The so-called ‘pisteurs’ took advantage of the circumstances to offer farmers to buy their produce at between 650 and 850 FCFA/kg. Thousands of farmers who thought their situation would improve after the Ivorian authorities set the farm gate price at 1000 FCFA have seen their hopes dashed, a situation that has revived cocoa smuggling between Côte d’Ivoire and Ghana, where farmers can sell their beans for 850 to 900 FCFA per kilo. [iv] 
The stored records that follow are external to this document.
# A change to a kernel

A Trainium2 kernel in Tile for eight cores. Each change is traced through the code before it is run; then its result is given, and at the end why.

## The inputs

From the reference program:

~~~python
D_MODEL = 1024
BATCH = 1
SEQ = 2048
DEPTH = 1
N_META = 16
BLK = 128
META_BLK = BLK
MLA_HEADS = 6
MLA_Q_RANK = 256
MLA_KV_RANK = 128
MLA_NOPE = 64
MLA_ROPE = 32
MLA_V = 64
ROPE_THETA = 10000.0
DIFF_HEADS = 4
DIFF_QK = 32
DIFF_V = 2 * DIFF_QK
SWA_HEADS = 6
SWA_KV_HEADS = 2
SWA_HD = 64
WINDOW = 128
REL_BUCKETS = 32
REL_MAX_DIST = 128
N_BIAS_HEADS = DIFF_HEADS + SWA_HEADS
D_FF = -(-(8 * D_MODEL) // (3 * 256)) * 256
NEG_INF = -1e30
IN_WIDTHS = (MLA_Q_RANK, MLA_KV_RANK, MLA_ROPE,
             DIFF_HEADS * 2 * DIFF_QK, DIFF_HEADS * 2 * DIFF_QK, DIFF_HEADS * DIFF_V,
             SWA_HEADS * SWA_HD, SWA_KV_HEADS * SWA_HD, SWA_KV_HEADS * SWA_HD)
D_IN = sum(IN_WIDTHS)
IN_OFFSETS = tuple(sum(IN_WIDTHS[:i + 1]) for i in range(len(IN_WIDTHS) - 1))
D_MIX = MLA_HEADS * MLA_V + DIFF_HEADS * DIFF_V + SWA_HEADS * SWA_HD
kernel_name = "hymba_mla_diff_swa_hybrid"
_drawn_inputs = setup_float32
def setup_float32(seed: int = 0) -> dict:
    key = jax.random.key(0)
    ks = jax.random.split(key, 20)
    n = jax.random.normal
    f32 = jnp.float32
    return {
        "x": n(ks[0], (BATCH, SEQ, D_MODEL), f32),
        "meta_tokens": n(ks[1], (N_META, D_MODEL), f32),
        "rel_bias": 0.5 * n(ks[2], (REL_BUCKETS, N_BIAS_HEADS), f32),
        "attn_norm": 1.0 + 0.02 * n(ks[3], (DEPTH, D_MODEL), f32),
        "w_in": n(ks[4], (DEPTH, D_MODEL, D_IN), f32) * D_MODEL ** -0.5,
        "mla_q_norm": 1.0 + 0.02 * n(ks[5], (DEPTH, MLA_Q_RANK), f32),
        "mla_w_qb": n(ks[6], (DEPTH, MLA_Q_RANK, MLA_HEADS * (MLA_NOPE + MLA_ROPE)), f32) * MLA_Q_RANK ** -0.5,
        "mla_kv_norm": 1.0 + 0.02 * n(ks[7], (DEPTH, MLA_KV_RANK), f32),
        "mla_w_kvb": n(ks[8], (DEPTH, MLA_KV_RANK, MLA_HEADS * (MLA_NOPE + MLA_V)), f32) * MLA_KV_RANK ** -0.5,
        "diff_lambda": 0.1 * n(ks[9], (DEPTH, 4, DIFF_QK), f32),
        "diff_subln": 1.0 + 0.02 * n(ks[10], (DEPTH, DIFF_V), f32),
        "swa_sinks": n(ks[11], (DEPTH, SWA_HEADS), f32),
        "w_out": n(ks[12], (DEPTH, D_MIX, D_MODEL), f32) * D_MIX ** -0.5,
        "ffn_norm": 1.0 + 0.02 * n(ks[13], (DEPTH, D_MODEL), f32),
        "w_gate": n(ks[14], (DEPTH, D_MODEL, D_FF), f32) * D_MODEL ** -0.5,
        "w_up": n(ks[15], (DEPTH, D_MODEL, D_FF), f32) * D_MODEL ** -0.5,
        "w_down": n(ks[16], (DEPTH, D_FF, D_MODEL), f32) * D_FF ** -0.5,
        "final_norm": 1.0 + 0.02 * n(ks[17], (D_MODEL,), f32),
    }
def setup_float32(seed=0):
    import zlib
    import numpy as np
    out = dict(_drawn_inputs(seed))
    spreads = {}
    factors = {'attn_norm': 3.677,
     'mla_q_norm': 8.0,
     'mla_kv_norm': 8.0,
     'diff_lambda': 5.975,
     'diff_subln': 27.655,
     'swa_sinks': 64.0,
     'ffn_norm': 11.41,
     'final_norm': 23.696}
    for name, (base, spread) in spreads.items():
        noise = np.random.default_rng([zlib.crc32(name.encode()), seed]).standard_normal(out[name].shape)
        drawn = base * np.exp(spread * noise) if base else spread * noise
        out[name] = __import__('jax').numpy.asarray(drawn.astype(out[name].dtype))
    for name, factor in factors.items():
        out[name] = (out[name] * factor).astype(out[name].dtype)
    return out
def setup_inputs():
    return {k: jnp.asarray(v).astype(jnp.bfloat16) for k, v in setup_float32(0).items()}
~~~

… and the share of Ivorian cocoa in stocks in Europe and the US is declining

However, the decline in global demand is not the only cause of the poor sales of Ivorian cocoa and the low prices paid to farmers. The share of Ivorian cocoa in the futures markets in Europe and the US is falling. ICE Futures Europe stocks fell by 43% between October and the end of February, with the share of Ivorian cocoa falling from 17% to 13%, while the share of Nigerian cocoa increased from 12% to 25% and that of other origins remained stable at 3%. The trend was similar in the United States, this time against a backdrop of increasing stocks. Ivorian cocoa now accounts for only 55% of ICE Futures US-certified stocks compared to 75% in October. [v] For one trader interviewed by CommodAfrica: “This drop in Côte d’Ivoire volumes continues to be explained by the application of the Living Income Differential (LID). Ivorian certified stocks have been consumed over the months since the LID was implemented.” [vi]   

However, Michel Arrion, director of the ICCO, repeats over and over again that world cocoa prices are far too low: “There will be no answer to the problems of cocoa sustainability in West Africa without an increase in world prices. (…) $2,000 a tonne is a third of the cocoa prices of forty years ago. If we integrate all these costs, we arrive at a price that is about what it was forty years ago. [vii] 

[i] ICCO, Cocoa Market Report, January 2021.
[ii] Ange Aboa, Ivory Coast faces 100,000-tonne cocoa bean pile-up as demand slows, Reuters, 13 January 2021.
[iii] Côte d’Ivoire : Les 6 multinationales exigent du CCC des réductions massives de prix pour acheter 100 000 tonnes de cacao aux mains des exportateurs ivoiriens, Abidjan.net, 21 February 2021.
[iv] Espoir Olodo, Côte d’Ivoire : regain de la contrebande de cacao dans l’Est, Agence Ecofin, 16 March 2020.
[v] ICCO Monthly Cocoa Market Report – February 2021.

[vi] CommodAfrica, Chute du cacao de Côte d’Ivoire dans les stocks certifiés des marchés à terme, 18 March 2021.
[vii] Claire Fages, Pour être durable, le cacao devrait être payé trois fois plus cher, selon l’ICCO, RFI, 26 February 2021.